5.5 Het hof overweegt dat uit de van PostNL verkregen gegevens is gebleken dat het poststuk met daarin de beslissing van de raad op 28 november 2013 op het adres van klaagster is aangeboden, maar niet in ontvangst is genomen. Het poststuk is zonder te zijn afgehaald, drie weken op het postkantoor in L aan de ….bewaard en vervolgens terug gestuurd naar de raad, waar het op 23 december 2013 is ontvangen. Tegenover de stelling van klaagster dat zij geen bericht of ‘niet thuiscode’ van PostNL heeft ontvangen, staat de nadere informatie van PostNL waaruit is af te leiden dat op klaagsters adres door PostNL de gebruikelijke kennisgeving is achtergelaten. G. van het Serviceteam Regio Accountmanagement van PostNL heeft immers bij e-mail van 24 februari 2014 aan de raad bericht, dat er wel degelijk een kennisgeving in de bus is gedaan. Bij e-mail van 5 maart 2014 aan de griffie van het hof is door S. van PostNL Pakketten, namens Serviceteam Zakelijk, nogmaals bevestigd dat er wel een kennisgeving bij klaagster is achtergelaten.

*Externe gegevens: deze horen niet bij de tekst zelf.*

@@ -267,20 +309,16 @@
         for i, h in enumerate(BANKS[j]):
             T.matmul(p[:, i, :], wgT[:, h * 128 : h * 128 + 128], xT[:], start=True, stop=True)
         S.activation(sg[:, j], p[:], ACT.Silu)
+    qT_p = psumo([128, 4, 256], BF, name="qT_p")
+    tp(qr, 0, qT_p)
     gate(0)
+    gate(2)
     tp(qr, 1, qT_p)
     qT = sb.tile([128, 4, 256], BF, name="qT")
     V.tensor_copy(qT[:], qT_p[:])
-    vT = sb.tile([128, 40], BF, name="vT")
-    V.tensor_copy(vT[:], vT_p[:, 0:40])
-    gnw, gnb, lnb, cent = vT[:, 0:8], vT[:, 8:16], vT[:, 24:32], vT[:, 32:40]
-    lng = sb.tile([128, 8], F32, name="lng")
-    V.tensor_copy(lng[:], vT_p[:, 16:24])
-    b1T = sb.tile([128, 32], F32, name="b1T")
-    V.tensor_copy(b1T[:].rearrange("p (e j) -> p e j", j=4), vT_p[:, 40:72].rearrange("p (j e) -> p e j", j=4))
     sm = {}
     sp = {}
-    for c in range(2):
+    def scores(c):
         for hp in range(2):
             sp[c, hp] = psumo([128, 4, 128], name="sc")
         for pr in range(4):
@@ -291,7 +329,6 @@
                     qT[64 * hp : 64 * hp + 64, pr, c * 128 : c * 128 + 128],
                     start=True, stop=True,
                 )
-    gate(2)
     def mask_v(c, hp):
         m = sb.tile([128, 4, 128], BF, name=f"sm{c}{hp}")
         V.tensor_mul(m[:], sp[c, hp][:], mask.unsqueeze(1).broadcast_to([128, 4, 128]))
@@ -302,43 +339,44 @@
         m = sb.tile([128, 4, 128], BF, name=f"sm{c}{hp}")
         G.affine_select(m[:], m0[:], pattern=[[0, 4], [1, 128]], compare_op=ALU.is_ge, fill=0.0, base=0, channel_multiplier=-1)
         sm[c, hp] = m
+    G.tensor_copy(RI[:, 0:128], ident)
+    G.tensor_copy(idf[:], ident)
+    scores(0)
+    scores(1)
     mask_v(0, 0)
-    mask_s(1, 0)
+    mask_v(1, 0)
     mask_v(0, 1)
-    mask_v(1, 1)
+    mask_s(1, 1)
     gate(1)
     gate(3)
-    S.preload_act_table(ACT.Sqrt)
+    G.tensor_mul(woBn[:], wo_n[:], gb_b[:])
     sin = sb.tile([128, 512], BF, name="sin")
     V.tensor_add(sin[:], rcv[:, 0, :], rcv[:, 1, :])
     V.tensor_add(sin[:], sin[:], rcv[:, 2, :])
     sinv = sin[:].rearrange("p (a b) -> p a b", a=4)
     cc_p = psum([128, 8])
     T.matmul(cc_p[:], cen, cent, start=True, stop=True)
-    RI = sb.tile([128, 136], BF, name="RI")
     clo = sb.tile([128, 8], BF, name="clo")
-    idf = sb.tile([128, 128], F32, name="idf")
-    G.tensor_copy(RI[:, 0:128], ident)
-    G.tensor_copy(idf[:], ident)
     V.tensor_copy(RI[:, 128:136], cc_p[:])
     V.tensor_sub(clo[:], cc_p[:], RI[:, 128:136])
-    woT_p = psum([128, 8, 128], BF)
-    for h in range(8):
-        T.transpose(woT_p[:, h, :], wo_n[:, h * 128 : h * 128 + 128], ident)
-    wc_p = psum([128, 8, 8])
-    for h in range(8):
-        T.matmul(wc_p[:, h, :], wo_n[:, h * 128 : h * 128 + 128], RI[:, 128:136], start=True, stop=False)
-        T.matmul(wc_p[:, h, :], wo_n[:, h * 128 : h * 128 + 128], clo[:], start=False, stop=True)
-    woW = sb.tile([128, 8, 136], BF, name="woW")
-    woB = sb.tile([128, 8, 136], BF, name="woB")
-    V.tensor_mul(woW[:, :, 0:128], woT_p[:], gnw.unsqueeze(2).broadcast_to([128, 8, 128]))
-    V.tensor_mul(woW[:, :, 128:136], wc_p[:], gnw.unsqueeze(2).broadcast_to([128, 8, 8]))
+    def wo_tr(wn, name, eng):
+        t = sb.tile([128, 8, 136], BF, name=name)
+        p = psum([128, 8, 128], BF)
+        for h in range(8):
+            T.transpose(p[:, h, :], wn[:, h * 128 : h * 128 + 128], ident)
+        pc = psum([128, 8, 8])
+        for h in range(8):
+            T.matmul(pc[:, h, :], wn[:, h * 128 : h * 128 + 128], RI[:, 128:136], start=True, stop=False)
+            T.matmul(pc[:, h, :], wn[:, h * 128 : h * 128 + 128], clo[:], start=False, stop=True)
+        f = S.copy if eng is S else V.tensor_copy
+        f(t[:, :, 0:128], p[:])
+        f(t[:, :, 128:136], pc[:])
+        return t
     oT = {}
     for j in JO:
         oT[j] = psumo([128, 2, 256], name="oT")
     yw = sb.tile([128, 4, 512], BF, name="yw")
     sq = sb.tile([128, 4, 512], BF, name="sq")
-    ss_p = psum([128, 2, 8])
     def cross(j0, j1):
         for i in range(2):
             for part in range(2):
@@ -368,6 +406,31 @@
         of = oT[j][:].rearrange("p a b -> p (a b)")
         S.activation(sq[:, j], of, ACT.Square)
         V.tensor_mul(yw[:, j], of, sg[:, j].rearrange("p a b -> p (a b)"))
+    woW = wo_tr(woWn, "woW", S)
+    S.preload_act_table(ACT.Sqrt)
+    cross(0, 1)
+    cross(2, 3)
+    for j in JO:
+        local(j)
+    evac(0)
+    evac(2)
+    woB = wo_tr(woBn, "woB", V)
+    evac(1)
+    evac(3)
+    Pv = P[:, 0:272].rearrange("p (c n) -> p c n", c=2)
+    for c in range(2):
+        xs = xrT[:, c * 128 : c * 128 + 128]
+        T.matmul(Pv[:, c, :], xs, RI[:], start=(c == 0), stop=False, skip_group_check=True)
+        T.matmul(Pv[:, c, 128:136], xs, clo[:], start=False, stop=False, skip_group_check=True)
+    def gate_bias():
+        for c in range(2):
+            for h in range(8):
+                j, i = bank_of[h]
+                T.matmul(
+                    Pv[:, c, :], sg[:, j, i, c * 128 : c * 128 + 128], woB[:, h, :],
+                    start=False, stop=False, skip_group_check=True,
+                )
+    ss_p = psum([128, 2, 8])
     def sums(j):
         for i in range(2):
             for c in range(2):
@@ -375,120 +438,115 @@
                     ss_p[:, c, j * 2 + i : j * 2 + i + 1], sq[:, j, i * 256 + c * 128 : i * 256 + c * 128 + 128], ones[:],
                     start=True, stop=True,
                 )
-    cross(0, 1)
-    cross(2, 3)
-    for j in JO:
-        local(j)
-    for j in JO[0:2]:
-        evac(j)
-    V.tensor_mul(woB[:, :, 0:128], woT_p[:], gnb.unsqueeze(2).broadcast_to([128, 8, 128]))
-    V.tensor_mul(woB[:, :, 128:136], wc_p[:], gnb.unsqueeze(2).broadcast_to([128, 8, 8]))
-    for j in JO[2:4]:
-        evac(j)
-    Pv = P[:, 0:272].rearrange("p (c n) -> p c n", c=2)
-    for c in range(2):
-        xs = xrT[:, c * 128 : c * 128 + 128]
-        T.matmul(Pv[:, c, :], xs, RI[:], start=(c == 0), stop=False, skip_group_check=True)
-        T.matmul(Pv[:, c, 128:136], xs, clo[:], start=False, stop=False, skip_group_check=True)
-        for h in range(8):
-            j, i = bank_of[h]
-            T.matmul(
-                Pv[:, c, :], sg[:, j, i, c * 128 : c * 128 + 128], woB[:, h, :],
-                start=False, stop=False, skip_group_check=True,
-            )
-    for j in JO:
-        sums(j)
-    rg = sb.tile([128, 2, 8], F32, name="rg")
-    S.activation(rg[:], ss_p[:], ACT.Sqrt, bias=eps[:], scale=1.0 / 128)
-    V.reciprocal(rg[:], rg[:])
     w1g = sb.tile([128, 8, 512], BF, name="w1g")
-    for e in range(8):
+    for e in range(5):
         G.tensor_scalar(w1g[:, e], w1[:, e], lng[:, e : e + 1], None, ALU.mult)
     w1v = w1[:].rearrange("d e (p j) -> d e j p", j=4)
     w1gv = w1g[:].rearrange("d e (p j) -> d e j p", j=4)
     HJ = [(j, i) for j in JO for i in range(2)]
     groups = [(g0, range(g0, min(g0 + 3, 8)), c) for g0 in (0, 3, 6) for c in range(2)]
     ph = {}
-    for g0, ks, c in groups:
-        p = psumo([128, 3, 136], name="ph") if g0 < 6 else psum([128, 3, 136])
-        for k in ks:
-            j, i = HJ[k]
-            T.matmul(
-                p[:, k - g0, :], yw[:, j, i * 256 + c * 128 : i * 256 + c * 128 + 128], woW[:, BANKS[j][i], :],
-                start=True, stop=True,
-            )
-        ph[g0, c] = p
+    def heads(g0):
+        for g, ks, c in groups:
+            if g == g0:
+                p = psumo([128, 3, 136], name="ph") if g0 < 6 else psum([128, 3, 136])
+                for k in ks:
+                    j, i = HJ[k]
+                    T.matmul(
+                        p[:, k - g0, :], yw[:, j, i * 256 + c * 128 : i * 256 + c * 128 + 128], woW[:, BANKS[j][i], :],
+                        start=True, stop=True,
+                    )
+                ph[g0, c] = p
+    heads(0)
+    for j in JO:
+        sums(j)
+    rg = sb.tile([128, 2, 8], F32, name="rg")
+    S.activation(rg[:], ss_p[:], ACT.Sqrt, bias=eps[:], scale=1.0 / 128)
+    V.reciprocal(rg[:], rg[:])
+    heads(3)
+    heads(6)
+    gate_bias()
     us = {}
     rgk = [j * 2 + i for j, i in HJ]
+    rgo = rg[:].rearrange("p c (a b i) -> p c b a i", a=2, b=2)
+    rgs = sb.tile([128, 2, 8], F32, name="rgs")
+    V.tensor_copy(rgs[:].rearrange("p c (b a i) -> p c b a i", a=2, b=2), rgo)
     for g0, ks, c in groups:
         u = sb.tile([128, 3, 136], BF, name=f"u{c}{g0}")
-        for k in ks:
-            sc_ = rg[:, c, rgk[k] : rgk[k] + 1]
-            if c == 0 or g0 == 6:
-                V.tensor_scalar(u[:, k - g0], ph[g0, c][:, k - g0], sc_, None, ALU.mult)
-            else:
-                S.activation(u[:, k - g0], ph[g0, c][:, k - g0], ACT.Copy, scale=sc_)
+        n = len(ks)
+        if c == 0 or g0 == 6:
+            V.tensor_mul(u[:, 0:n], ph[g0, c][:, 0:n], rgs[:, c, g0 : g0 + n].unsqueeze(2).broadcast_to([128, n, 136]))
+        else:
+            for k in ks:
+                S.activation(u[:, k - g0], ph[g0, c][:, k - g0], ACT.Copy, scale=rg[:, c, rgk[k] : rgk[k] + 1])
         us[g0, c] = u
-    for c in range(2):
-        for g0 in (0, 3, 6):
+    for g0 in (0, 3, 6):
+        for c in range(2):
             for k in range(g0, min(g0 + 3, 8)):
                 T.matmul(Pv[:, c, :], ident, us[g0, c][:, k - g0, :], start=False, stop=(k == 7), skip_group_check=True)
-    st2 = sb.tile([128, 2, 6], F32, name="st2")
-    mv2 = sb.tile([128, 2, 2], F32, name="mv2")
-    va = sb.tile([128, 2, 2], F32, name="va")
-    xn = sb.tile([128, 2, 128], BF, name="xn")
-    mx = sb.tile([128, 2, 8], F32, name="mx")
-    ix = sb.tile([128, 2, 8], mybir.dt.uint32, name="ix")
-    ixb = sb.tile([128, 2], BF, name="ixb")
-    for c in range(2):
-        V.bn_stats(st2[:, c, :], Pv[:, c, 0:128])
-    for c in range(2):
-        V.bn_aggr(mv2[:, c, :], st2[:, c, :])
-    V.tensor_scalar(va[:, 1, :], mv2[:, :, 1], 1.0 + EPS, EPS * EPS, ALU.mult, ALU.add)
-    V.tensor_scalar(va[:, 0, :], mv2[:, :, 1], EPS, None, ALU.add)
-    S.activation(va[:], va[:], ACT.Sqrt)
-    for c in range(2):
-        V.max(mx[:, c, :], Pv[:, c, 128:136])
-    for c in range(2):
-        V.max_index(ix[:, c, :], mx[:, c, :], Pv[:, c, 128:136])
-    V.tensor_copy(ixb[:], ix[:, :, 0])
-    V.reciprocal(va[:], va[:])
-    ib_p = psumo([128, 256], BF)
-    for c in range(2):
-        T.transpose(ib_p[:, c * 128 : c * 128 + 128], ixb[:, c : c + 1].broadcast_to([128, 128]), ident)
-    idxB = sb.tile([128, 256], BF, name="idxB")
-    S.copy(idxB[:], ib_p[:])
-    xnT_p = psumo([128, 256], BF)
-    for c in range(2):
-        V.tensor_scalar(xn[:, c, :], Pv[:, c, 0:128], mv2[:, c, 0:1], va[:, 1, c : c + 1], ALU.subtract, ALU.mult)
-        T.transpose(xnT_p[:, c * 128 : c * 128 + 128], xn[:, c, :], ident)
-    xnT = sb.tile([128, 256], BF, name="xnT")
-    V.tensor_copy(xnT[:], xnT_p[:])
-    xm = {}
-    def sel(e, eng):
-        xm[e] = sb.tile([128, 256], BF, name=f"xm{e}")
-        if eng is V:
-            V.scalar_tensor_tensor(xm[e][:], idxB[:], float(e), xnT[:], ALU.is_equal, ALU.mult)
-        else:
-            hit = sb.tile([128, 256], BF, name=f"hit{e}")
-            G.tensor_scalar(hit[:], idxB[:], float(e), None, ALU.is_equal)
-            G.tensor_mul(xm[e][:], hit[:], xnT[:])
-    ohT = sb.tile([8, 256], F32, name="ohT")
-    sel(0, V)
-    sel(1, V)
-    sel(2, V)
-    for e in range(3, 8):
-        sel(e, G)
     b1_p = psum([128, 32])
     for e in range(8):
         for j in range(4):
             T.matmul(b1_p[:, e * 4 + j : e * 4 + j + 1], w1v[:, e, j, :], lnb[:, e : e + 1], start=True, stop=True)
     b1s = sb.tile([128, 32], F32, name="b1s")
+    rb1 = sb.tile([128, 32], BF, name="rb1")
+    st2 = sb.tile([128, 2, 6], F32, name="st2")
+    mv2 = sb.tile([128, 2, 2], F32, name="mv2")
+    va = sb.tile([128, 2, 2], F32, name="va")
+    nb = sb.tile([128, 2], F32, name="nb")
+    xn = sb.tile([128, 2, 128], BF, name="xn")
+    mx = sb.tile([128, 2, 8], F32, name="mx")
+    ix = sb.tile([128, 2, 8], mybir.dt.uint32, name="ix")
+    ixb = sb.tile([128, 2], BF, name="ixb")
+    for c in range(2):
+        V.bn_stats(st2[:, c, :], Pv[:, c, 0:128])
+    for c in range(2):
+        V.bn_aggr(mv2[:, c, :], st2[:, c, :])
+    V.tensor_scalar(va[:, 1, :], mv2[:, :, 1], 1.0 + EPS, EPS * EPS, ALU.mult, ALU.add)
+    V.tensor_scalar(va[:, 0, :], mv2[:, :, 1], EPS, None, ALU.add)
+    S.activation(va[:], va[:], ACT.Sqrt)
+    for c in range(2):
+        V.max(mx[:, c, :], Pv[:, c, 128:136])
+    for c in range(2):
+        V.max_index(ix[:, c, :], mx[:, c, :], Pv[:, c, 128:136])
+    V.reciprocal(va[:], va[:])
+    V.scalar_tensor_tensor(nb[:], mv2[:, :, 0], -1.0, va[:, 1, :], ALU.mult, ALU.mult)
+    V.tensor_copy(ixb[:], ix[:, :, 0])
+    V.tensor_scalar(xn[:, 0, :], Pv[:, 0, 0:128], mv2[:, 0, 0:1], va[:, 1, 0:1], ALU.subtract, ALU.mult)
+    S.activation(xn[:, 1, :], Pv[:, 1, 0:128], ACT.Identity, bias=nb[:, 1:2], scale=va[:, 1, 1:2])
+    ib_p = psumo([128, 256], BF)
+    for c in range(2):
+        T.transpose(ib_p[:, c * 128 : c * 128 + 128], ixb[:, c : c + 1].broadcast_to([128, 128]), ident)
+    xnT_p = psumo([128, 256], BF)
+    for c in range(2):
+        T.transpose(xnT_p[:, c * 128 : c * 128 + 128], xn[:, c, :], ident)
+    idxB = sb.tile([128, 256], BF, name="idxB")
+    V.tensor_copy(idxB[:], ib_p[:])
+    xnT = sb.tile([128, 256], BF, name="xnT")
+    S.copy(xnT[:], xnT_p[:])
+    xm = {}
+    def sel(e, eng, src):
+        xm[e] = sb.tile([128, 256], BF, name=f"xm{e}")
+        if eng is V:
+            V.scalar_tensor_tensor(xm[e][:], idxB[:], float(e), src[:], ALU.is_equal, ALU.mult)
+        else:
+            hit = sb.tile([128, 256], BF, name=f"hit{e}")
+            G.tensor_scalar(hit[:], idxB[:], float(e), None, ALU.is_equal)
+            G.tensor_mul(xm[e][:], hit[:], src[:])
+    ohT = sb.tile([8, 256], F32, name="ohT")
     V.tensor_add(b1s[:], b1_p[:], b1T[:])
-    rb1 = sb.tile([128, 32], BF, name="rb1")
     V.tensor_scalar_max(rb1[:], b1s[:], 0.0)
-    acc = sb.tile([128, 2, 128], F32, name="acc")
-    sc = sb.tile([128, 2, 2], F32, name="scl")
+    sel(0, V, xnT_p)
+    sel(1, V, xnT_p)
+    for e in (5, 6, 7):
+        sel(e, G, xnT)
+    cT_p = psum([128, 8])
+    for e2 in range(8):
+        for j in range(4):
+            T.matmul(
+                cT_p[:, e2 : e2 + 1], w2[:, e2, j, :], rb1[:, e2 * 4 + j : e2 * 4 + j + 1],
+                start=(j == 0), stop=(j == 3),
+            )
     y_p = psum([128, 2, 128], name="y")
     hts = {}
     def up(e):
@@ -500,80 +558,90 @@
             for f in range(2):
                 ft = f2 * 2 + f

5.6 Het hof overweegt dat nu niet vast gesteld kan worden dat de overschrijding van de beroepstermijn door klaagster verschoonbaar is, deze termijnoverschrijding voor rekening van klaagster behoort te blijven.

5.7 Klaagster is derhalve in het door haar ingestelde hoger beroep tegen de beslissing van de raad van discipline te ’s-Gravenhage van 25 november 2013 niet ontvankelijk.

 

 BESLISSING

Het Hof van Discipline:

verklaart klaagster in het door haar ingestelde hoger beroep tegen de beslissing van de raad van discipline te ’s-Gravenhage d.d. 25 november 2013 onder nummer R.4176/13.83 niet ontvankelijk.

Aldus gewezen door mr. P.M.A. de Groot-van Dijken, voorzitter, mrs. L. Ritzema, T. Zuidema, G.J. Niezink en M.L.J.C. van Emden-Geenen, leden, in tegenwoordigheid van mr. I.F. Schouwink, griffier, en in het openbaar uitgesproken op 25 april 2014.